Data excerpts
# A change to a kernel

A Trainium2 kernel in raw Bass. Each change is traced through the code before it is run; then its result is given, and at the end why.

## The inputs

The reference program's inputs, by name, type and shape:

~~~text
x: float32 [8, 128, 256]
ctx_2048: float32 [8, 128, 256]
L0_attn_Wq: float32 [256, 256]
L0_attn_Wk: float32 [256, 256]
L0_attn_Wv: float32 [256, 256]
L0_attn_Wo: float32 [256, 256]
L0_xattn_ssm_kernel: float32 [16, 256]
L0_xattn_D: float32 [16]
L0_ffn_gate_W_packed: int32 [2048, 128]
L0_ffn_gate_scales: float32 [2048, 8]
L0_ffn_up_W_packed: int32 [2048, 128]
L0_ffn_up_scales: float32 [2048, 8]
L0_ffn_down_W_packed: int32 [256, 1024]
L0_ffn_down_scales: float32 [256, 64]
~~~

Task to carry out
Transcribe, exactly and completely, all of the entries.

Answer to this problem
# A change to a kernel

A Trainium2 kernel in raw Bass. Each change is traced through the code before it is run; then its result is given, and at the end why.

## The inputs

The reference program's inputs, by name, type and shape:

~~~text
x: float32 [8, 128, 256]
ctx_2048: float32 [8, 128, 256]
L0_attn_Wq: float32 [256, 256]
L0_attn_Wk: float32 [256, 256]
L0_attn_Wv: float32 [256, 256]
L0_attn_Wo: float32 [256, 256]
L0_xattn_ssm_kernel: float32 [16, 256]
L0_xattn_D: float32 [16]
L0_ffn_gate_W_packed: int32 [2048, 128]
L0_ffn_gate_scales: float32 [2048, 8]
L0_ffn_up_W_packed: int32 [2048, 128]
L0_ffn_up_scales: float32 [2048, 8]
L0_ffn_down_W_packed: int32 [256, 1024]
L0_ffn_down_scales: float32 [256, 64]
~~~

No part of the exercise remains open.